それでも、それなりに距離がある所に転移したので、俺はしばらく走った。
この先が目的地だ———
———そびえ立つ崖のような大きな岩がある。
その下方に入り口がある。
嫌な感じがする……
俺は『波動検知』で、魔物の気配に焦点を当てる———
…………この中にかなりの数の魔物がいる。
しかも、中はどうも階層構造になっているようだ。
……まるで迷宮のようだ。
いや……迷宮なのだ!
この迷宮の中にいるのか……
厄介な……
魔物の気配を探る限り、地下に十階層ある。
そして地上部分になっているこの大岩の中にも、空間が広がっているようだ。
中に魔物の気配は感じないが、どうも地上部も階層構造になっているようだ。
俺が立っている正面はただの大岩なのだが、後ろの方には大窓のような形状のものもある。
俺は、遠巻きに一周回って確認した。
そして肝心の奴の気配は……地下十階にある。
これではピンポイントで奴を急襲できない。
どんなに早く地下十階まで駆け下りても、逃げられてしまうかもしれない。
逃げずに戦いを挑んできてくれれば良いのだが、それは希望的観測というものだ……。
これは単純な力押しでは難しそうだ。
……何か作戦を考えないと……。
今日のところは、一旦引き返すことにした。
潜伏場所が特定出来ただけでも良しとしよう。
焦りは禁物だ。
俺は、この潜伏場所である迷宮から少し離れたところに移動して、フラニーの転移でサーヤとレントンを呼んだ。

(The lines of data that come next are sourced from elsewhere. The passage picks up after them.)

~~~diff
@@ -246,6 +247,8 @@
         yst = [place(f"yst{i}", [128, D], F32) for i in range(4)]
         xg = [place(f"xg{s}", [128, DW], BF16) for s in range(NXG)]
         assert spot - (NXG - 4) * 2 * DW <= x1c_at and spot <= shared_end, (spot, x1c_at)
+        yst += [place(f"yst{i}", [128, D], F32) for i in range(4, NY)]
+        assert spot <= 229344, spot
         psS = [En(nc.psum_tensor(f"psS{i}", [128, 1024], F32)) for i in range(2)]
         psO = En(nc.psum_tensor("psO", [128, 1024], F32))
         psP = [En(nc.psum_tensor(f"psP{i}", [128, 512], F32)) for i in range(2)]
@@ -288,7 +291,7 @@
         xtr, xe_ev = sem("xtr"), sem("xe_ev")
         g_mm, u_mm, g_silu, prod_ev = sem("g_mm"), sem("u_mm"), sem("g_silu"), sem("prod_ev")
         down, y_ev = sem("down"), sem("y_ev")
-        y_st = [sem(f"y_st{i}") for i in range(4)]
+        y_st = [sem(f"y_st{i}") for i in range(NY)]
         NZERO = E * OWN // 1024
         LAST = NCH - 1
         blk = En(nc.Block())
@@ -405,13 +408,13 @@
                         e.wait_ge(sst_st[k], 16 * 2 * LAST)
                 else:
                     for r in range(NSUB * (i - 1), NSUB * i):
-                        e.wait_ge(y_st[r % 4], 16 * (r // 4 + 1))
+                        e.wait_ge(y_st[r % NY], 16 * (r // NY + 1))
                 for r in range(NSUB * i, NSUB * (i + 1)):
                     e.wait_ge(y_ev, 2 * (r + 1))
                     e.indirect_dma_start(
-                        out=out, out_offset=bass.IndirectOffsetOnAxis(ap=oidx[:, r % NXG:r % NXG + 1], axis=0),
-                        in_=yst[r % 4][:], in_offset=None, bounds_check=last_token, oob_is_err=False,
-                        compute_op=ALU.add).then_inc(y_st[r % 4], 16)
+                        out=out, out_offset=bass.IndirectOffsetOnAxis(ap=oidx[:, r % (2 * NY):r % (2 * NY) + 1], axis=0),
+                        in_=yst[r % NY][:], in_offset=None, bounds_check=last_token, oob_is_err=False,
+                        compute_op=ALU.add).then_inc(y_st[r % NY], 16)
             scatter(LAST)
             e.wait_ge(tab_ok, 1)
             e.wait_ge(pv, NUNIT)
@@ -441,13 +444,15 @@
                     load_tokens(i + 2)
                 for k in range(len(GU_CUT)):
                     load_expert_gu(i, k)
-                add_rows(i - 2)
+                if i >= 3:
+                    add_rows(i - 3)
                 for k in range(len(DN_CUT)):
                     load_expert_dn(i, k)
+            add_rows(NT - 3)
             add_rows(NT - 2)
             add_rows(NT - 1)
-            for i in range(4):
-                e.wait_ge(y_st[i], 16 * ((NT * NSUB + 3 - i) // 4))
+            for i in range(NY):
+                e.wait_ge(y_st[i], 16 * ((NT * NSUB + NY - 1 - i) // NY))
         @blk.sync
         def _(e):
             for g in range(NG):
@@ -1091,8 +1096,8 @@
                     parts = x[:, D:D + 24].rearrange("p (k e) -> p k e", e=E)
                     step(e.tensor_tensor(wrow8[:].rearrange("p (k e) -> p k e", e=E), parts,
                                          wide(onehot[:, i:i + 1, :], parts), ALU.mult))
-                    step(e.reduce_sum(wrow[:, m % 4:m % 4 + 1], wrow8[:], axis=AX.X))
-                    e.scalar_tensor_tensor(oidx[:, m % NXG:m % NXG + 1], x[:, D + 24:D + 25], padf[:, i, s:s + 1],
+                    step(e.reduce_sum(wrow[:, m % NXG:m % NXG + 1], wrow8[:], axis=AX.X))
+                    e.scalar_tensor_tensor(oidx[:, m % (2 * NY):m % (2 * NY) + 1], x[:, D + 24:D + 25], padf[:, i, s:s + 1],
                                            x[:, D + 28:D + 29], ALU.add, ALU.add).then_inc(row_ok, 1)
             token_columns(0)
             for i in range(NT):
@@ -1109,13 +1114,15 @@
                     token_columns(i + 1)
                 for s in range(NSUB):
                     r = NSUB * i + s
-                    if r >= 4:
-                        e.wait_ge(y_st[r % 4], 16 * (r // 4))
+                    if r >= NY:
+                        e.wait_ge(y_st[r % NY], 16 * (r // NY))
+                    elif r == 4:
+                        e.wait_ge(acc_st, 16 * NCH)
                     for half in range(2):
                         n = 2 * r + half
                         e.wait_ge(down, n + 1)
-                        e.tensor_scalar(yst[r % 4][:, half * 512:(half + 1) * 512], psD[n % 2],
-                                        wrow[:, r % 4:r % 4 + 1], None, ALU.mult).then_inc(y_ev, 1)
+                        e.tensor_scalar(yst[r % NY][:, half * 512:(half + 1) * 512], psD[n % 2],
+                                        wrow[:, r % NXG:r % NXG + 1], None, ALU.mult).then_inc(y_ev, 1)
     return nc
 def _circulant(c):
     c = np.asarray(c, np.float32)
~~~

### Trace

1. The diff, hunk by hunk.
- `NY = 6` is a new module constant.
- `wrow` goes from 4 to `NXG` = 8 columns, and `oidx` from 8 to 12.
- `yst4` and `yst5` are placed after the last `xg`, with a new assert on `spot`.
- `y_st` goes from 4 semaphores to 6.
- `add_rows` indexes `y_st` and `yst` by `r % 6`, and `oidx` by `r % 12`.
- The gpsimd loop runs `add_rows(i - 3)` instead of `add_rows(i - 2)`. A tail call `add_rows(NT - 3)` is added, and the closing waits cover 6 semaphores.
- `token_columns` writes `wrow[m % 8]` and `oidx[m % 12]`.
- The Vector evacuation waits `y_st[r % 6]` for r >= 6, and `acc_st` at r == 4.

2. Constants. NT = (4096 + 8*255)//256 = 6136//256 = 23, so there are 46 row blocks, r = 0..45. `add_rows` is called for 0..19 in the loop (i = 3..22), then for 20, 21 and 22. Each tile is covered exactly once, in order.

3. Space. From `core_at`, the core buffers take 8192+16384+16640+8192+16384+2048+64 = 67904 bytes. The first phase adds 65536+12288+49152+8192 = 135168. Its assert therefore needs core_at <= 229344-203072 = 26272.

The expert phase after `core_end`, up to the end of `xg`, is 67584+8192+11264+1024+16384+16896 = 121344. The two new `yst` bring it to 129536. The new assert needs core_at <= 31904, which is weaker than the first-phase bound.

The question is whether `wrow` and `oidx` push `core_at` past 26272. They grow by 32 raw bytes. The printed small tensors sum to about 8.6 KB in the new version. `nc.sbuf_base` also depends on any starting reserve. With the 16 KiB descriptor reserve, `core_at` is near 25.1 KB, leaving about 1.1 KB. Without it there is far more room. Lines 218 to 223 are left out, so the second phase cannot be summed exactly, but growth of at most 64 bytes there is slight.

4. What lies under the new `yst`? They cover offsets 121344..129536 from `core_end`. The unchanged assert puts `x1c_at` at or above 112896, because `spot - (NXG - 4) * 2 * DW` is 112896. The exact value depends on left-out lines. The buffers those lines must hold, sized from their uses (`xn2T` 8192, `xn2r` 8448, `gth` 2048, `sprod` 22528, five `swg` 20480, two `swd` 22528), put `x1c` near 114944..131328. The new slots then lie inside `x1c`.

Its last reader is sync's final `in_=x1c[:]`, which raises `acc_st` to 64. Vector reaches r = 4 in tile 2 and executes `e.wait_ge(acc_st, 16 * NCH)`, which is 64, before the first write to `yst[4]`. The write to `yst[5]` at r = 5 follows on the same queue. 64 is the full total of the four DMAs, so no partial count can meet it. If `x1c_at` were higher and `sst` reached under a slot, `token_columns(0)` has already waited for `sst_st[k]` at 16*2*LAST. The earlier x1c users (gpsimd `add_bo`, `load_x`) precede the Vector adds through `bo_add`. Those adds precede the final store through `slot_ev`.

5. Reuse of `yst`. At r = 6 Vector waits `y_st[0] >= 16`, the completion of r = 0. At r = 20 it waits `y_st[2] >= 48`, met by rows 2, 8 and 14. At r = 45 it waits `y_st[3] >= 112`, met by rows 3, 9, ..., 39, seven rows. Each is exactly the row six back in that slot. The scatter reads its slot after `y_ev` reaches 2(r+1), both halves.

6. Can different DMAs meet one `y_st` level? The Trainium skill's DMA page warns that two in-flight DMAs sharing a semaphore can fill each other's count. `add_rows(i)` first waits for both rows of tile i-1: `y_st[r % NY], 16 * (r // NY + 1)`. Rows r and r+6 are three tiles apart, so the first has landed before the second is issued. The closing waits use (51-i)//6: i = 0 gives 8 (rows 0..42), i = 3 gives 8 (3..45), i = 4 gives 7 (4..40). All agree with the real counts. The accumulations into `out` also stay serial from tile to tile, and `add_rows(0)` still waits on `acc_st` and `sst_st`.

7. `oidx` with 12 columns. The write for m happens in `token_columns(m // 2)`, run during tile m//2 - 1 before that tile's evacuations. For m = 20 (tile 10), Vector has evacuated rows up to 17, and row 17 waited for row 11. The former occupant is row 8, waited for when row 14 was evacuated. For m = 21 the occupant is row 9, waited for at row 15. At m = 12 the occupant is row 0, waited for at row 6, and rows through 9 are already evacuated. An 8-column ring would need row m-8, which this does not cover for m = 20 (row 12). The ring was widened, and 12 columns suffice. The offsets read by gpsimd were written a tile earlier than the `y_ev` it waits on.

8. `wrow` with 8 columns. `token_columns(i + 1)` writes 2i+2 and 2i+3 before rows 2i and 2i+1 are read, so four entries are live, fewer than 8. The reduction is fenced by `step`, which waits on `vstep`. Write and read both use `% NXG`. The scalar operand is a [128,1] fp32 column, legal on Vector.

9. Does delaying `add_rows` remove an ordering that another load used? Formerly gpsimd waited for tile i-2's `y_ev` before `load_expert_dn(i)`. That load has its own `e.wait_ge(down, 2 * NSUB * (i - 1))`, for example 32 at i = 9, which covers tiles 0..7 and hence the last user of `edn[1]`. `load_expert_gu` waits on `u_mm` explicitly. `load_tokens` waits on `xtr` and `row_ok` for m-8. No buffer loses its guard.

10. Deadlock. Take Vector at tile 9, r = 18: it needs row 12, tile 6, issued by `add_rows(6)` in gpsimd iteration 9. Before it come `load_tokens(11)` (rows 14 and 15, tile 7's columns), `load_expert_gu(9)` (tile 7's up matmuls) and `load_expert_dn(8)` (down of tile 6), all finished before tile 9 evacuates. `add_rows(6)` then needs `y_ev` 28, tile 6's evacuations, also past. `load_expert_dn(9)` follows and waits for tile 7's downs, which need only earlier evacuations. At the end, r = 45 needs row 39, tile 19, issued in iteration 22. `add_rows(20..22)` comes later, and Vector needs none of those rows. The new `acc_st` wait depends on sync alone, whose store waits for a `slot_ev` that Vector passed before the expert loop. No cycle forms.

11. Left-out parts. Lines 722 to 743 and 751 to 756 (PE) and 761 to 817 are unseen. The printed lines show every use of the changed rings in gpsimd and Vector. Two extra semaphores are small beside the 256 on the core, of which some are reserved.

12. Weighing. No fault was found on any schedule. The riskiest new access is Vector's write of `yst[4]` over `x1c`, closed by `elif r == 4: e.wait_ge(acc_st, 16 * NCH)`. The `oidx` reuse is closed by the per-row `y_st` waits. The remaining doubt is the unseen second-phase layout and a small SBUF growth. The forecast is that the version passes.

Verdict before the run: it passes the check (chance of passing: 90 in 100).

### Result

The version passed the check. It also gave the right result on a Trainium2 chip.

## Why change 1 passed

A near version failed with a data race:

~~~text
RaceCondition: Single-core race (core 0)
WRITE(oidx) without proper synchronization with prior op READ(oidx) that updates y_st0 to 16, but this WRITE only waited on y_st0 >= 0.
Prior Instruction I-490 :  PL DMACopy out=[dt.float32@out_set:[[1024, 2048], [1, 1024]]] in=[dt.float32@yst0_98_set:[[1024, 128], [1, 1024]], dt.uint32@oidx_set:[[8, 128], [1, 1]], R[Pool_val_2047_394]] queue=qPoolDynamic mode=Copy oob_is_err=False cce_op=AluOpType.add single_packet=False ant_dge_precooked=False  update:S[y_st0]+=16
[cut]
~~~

そして小さなログハウスを目立たない場所に設置して、サーヤの『管理物件』に登録してもらった。
そして大森林にいるレベルが上がったスライム達を何体か呼んで、この辺の巡回をしてもらうことにした。
あの迷宮の様子を遠巻きに探って、異変があったら俺に連絡をくれることになっている。
ひとまずは、このぐらいの処置でいいだろう。